The orcs of Akamo were both different from those of Fearmore and the Kalanothi orc-kin. “Orc” was an appellation given to a race which resembles Kalanothi orcs in stature and broad appearance, but was otherwise unrelated. Goblins and Hobgoblins existed close to the Kalanothi standard, and there was a third, larger group locally called bugbears which were significantly bigger than Kalanothi orcs, verging towards ogre-sized. All three groups locally were called goblinoids. “Kobold” was applied locally to a race of small reptiloids. The Akamo orcs proved too chaotic and rebellious and their enclaves were eventually exterminated. The goblinoids remain in small enclaves, but as genetically recessive to Kalanothi orc-kins and Akamo humans, it is only the semi-segregated state that preserves them as a distinct ethnicity. Akamo “kobolds” survive as a minority (as they cannot interbreed with the more prevalent mammalian races), but are now known as “Saraki” (their name for themselves in their own language).

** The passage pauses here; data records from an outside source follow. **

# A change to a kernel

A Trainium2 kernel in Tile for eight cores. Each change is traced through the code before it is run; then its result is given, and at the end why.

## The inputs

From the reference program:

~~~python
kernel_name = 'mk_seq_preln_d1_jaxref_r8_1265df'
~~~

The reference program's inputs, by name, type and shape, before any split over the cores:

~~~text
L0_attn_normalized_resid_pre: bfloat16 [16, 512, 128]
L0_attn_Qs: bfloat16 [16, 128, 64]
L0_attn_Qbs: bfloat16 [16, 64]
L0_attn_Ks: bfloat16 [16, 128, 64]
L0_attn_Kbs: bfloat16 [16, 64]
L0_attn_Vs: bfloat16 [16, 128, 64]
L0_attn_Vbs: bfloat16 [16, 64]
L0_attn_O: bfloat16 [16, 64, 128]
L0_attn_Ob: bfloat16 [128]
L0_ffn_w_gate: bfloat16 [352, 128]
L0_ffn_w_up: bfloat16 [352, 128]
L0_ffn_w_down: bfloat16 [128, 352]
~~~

The orcs of Temnis are different again, though in later years it has been discovered that this group is functionally identical to the genetic stock of the orcs of the Orc Fearcrushy from their homeworld Grotfang. The Temnis orcs also are divided into the four traditional analogous orc-kin groups – though in this case, “breeds” is more appropriate. The Temnis orcs are slightly larger, and tougher than Kalanothi orcs (and a little more bestial in appearance) but notably are intellectually inferior the human standard, with only an occasional mutant exception. This is not to say they are truly stupid, exactly, as they can have a certain cunning, but they have a brute-force approach to problem solving that does not gel well with the elite and organised, meticulous approach the Aotrs are famed for. So while they can be more easily corralled and controlled than the Akamo orcs were, they do not generally have the ability to function as part of the Aotrs proper, given their propensity for recklessness and inability to truly grasp complex concepts. The Orc Stormsoldiers retain a few regiments of the more promising recruits as shock-troopers, but otherwise the Temnis orcs are generally confined to their enclaves and left largely to their own devices. Interbreeding with Kalanothi orcs has not had significantly improved results, as neither genepool is dominant.

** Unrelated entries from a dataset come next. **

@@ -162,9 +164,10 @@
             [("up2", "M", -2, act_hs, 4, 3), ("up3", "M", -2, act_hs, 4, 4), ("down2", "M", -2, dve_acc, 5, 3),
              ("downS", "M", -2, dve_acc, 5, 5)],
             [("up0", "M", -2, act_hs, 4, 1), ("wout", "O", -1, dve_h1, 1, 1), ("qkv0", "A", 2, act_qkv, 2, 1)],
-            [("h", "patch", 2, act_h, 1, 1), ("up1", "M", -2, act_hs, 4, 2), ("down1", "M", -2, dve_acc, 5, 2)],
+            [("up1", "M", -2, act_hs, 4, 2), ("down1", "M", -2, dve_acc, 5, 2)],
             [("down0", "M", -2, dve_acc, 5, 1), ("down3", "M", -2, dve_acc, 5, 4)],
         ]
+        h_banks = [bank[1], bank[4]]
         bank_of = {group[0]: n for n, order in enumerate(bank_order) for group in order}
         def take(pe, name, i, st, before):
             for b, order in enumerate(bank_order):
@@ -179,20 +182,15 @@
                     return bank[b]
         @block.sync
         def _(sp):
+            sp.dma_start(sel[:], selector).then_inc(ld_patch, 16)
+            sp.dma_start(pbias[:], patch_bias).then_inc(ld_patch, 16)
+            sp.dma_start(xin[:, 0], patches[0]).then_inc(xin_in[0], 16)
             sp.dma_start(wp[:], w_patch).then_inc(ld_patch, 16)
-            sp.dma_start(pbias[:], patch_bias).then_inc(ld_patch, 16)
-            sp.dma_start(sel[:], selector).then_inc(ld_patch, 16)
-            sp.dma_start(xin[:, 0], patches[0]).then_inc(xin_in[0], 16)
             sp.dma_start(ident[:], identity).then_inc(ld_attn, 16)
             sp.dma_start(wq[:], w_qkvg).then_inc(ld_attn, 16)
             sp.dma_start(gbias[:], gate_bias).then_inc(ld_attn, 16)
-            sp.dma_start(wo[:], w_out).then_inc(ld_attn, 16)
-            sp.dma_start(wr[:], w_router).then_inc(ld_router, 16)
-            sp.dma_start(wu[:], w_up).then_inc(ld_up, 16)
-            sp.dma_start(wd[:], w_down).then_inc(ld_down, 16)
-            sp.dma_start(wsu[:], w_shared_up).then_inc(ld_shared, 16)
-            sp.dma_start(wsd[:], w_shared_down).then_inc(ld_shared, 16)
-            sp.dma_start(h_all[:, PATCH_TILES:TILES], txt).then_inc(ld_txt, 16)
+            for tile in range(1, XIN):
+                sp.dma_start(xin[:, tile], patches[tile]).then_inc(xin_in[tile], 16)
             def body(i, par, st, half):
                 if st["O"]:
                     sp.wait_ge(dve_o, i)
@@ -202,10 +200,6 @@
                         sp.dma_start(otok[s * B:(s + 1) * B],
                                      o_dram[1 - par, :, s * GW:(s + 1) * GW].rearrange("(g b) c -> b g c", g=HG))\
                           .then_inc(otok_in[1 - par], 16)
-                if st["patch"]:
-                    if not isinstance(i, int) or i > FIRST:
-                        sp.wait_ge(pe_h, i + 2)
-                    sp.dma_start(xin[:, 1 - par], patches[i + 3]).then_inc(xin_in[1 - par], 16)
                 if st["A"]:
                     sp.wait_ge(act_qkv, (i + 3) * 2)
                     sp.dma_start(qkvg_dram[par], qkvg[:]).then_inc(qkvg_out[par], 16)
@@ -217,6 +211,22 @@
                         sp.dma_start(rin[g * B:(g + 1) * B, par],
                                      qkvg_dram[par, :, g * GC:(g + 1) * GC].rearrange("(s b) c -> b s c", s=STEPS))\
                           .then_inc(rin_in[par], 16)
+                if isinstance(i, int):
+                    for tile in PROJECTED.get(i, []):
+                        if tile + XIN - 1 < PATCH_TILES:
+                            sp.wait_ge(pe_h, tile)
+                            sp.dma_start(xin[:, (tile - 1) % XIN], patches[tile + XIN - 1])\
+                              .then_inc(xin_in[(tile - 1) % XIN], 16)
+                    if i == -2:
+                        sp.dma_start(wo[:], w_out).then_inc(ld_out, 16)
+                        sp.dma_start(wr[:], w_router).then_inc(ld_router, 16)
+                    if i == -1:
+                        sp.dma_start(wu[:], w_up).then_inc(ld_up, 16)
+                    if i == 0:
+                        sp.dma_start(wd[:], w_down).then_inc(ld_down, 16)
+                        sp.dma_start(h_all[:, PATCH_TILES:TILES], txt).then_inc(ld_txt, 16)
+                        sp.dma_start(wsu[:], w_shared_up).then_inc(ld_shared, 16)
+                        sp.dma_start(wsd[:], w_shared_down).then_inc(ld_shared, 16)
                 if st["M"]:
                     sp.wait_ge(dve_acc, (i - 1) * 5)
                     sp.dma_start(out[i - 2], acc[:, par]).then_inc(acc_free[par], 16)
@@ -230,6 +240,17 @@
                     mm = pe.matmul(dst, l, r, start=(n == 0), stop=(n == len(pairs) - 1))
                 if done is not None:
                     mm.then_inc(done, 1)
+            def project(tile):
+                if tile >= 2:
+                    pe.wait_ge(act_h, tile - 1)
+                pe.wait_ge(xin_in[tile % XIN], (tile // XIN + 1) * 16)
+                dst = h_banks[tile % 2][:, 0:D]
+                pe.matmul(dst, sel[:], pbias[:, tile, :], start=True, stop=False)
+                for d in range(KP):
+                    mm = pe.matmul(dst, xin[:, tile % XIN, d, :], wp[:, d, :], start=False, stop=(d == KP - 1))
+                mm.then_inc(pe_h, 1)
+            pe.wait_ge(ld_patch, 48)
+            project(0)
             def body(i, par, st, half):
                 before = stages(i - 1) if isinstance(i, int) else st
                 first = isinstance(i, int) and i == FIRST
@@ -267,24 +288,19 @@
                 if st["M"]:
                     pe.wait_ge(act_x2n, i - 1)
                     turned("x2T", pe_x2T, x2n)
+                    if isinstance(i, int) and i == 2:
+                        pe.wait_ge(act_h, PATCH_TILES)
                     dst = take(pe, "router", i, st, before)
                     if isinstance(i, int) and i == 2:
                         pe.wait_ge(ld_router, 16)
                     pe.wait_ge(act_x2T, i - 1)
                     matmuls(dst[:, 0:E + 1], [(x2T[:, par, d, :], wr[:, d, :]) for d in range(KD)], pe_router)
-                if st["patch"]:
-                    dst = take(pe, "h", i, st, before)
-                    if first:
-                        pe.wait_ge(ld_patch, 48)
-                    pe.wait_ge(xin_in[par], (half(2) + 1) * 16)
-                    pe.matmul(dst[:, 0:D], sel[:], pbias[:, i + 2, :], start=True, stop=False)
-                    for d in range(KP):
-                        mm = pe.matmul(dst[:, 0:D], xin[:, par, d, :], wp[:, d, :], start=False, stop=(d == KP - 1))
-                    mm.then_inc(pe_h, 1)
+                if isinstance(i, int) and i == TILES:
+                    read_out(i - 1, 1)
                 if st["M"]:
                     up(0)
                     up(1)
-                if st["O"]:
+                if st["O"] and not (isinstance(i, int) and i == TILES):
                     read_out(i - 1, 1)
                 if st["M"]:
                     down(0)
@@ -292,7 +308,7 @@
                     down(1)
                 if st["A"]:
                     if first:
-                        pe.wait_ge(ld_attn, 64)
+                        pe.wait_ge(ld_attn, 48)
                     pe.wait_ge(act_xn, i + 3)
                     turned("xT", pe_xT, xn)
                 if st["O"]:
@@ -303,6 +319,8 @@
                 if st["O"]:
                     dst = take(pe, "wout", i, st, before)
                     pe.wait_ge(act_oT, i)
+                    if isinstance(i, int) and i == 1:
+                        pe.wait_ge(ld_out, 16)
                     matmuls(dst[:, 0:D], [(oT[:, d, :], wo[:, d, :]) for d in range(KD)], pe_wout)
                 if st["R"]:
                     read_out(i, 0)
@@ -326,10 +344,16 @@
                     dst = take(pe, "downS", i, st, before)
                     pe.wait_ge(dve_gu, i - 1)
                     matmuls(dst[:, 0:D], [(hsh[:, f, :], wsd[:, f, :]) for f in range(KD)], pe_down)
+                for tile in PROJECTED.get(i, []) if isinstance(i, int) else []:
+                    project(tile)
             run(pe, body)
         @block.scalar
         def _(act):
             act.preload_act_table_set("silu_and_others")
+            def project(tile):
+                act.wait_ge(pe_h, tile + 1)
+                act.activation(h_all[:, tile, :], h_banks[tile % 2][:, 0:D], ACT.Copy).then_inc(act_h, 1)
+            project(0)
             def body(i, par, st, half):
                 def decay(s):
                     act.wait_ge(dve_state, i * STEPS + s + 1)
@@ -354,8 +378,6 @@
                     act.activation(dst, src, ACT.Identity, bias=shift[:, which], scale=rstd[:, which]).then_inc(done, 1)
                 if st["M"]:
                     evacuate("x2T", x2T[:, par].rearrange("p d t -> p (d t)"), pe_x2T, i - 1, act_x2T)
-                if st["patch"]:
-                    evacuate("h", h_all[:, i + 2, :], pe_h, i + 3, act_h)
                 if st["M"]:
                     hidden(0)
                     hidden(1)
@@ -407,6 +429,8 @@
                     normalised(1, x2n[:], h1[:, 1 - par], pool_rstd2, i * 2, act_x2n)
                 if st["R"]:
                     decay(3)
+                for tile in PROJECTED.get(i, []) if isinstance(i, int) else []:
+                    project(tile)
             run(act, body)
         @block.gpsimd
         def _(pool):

(It is worth noting in passing that High Shaman Gutrug of the Orc Fearcrushy managing to wield this version of orcs into a space-faring power of slightly-below galactic average technology level through sheer dint of effort over almost twice the length of time the Aotrs existed is an astounding achievement.)

Other Undead

Due to the nature of the Aotrs, there is a small fraction of the populace and thus the military arm that is nonLich Undead. The most common of these Undead are vampires, ghosts, wights and wraiths. Vampires are the most commonly seen serving among regular troops, followed by wights, where the incorporeal ghosts and wraiths tend to serve in support or specialist capacities (though by no means all).

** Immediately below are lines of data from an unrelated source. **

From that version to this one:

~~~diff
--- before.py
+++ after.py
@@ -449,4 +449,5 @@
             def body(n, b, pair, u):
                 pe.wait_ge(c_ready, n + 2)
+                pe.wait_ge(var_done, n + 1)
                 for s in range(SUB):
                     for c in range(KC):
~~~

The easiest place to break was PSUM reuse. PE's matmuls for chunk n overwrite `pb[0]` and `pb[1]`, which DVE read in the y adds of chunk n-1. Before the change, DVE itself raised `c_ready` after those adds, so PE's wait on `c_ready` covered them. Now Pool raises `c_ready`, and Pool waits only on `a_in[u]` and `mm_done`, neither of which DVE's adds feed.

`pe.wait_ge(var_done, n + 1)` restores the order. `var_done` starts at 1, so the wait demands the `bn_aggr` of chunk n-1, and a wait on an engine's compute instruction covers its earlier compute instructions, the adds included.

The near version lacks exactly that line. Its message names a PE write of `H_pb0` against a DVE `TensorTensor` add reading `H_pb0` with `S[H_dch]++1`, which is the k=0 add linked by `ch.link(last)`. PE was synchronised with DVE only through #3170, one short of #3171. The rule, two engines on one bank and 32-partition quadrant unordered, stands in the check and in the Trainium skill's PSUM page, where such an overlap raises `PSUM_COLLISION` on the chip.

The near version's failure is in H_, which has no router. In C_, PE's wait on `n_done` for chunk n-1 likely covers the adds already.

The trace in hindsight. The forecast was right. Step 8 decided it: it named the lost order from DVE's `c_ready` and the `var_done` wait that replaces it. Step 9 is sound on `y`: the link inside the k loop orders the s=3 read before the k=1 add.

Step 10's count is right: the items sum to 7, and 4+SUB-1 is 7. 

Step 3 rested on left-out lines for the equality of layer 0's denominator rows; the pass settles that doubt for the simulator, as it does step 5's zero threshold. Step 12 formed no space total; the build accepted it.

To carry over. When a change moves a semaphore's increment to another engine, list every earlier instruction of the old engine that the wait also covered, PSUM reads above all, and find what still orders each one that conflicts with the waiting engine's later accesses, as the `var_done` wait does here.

Vampires, notably, are the only group in the Aotrs where there is a culturally-accepted level of animosity between them and other Undead (largely one-sided in their direction). This stems from the typically-held (external) beliefs that vampires are the most powerful (or popular) form of Undead, which is something that apparently aggravates even Lord Death Despoil and the backlash to that thought thereof. This is in the vast majority, confined to good-natured ribbing and vampires occupying the tradition idiot’s punchline role in jokes requiring the rule of three, or centred around the vampires traditionally (and widely known) vulnerabilities (which most other Undead are not subject to). However, it is also notable that the largest contingent of hostile Undead the Aotrs have to occasionally deal with (from outside their own space) is statistically vampires, so there is an element of truth to the adages. (Like everything else, such behaviour is sharply stepped upon if it interferes with duties or imperils a serving officer.)

There is a scattering of every kind of intelligent Undead throughout the Aotrs, including unique Undead (who often because of that uniqueness, are well-placed for recruitment if their personalities match).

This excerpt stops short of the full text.